The problem comes when you need to answer a question, where parts of the answer are scattered across heterogeneous data sources. One part of the answer may happen to be in a JSON file, served from an API, another is in an Excel workbook, stored in your drive, and yet others are in Microsoft Word, CSV and XML. This is challenging even when all the files are with the same format, but structured differently.
The problem then is, how to unify structure and semantics from heterogeneous data sources.
This question wraps two other questions: Which universal representation can best carry the information coming from diverse sources, and how to transform different data formats into it?
This is the fourth post in the Containment series.
The answer to the first question is easy: RDF. That’s the only interoperable way of representing data where the semantics do not depend on the structure. Any meaning can be represented with a structure that is always the same: a triple. Unlike tables, for example, where adding another column changes the structure, in RDF, adding a new characteristic about an existing entity or a new entity with a fact about it, is always done by adding a triple. You can’t add just a single entity or a single value. The atomic unit is the triple.
This makes triples are similar to containment. In the same way containment is defined as unity of outside-boundary-inside, a triple is defined by its subject-predicate-object combination.
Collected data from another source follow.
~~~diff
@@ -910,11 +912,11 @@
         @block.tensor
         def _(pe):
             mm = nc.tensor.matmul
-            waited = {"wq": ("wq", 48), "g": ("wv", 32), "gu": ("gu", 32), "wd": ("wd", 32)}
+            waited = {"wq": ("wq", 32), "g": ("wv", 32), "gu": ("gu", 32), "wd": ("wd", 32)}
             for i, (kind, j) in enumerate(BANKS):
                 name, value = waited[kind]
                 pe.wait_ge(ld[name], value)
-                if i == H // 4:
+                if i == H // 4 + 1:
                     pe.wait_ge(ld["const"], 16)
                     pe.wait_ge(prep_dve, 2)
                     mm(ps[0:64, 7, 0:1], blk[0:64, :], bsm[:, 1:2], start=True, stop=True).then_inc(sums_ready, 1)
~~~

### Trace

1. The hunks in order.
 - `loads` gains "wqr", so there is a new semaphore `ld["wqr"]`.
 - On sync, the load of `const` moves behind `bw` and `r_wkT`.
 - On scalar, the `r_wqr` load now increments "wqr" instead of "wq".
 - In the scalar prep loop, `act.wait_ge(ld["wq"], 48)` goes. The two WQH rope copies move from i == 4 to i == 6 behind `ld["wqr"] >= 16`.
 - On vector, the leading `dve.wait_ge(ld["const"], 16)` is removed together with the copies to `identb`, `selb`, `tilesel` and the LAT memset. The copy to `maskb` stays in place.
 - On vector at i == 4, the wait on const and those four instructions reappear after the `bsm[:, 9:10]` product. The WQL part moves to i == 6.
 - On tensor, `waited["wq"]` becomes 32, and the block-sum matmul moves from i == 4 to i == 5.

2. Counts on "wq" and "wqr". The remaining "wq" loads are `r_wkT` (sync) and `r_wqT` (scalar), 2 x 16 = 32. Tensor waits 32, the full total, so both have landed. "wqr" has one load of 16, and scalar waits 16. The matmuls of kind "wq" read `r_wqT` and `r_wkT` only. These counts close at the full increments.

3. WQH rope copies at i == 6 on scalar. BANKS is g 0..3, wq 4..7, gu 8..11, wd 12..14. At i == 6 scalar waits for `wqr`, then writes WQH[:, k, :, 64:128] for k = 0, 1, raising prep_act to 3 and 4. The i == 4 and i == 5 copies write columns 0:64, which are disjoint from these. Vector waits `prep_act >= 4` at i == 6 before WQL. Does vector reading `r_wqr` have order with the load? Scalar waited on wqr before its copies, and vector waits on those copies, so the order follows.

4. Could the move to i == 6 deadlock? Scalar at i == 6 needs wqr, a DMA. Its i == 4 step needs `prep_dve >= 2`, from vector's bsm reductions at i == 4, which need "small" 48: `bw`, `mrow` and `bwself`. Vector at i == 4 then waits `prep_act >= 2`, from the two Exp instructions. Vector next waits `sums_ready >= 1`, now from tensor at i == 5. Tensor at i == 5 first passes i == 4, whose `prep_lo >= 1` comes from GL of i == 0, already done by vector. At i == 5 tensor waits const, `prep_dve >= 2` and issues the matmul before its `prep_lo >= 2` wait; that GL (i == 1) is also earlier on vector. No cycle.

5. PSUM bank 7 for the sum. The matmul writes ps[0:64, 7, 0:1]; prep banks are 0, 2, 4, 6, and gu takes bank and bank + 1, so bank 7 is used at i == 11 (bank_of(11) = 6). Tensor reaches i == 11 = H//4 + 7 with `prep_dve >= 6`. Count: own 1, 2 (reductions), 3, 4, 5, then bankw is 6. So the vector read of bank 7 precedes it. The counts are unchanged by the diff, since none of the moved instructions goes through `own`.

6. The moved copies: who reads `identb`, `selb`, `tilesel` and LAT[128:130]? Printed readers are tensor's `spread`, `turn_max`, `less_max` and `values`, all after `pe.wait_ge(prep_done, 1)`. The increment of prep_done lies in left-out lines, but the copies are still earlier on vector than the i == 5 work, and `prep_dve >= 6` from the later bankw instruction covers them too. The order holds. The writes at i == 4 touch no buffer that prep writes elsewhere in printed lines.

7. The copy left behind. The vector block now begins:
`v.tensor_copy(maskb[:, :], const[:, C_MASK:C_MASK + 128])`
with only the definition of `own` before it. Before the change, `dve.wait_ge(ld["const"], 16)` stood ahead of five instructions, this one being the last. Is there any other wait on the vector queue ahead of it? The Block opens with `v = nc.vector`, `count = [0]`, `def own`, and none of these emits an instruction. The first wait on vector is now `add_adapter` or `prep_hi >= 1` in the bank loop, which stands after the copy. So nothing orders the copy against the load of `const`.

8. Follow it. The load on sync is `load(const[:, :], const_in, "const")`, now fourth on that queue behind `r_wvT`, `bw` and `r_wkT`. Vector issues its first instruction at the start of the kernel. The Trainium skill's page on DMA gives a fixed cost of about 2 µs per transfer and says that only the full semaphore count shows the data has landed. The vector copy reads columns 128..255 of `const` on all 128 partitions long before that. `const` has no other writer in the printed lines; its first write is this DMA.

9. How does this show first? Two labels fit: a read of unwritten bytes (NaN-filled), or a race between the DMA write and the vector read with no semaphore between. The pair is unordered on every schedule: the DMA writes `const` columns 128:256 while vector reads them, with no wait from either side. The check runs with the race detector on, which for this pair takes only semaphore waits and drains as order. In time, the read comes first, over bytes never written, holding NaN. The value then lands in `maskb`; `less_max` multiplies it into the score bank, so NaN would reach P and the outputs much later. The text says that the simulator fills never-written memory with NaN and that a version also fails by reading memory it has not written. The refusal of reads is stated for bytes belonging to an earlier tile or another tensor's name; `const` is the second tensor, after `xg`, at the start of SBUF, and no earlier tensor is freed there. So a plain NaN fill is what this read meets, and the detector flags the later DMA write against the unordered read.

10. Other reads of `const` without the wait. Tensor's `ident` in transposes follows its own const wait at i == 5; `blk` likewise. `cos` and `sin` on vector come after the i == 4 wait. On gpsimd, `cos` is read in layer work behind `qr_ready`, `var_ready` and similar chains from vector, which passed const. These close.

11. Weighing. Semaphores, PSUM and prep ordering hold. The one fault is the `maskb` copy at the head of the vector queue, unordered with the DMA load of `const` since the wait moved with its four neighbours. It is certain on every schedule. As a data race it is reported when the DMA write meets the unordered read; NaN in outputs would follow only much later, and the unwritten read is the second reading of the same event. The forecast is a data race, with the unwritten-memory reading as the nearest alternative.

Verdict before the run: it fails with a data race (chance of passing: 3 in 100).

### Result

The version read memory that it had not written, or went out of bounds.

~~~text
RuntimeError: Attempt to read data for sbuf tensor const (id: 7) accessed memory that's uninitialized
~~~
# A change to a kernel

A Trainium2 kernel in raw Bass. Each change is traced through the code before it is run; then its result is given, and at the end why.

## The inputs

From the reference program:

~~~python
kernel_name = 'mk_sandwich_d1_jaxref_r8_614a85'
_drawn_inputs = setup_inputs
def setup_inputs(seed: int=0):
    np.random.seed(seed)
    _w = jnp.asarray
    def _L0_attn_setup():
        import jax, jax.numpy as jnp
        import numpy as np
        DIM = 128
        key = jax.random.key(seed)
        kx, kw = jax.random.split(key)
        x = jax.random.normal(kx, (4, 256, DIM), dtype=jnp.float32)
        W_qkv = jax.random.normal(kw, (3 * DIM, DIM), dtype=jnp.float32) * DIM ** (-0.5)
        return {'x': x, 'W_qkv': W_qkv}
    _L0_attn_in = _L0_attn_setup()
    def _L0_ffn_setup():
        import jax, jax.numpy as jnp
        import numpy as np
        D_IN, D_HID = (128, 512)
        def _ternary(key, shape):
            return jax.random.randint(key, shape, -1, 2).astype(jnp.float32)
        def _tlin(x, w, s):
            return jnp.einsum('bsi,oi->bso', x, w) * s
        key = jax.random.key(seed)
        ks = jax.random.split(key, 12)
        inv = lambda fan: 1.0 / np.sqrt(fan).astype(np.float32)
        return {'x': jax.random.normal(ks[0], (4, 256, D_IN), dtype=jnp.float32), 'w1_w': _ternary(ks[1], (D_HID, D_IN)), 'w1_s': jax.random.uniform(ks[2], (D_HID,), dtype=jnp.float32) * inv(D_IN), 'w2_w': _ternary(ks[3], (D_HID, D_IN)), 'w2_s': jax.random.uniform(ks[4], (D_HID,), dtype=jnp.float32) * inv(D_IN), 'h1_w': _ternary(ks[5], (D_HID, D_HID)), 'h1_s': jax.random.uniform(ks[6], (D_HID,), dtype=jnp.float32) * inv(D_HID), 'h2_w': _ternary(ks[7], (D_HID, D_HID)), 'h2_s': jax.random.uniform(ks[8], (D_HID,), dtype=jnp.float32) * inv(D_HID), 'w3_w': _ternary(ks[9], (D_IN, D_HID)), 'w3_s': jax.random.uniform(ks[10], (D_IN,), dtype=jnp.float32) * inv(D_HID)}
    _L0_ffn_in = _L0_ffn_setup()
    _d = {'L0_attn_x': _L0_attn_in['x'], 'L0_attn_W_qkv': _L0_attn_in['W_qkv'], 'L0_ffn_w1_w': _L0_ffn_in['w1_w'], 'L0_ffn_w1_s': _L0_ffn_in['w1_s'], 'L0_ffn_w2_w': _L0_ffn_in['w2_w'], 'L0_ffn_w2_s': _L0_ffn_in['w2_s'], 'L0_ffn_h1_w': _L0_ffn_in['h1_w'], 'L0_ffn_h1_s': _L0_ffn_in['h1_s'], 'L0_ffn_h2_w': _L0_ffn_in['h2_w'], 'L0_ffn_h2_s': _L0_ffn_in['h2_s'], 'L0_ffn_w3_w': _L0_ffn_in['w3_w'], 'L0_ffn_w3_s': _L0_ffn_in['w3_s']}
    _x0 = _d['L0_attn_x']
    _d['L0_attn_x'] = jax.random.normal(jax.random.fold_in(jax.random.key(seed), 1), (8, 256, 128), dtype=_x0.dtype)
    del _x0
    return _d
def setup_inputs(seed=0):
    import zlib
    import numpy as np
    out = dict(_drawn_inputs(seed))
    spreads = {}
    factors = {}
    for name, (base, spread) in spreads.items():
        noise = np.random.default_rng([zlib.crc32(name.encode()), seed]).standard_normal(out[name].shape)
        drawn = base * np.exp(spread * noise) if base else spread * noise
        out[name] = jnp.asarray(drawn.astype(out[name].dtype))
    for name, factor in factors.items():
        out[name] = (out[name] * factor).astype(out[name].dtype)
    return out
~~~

Bringing several graphs together creates another valid graph. And the use of global identifiers makes RDF graphs self-assembling structures. There are other important benefits of RDF, which I explored in another essay.
The answer to the second question is not so easy. Or at least it wasn’t until recently.
Transforming from a non-RDF to RDF source involves three transformations: transforming identities (from local to URIs), unifying structures (from whatever to a triple), and applying domain semantics (mapping properties and classes from shared ontologies). Initially, all approaches did all three transformations in one stage.
A Brief History of RDFizing
Early transformations began with XSLT in the late 1990s. XSLT is designed to transform one XML structure into another. Though not RDF-specific, it was soon used to convert XML data into RDF/XML by encoding triples within templates. XSLT’s power lies in precise control of XML trees, but it lacks native RDF semantics and becomes cumbersome for complex mappings.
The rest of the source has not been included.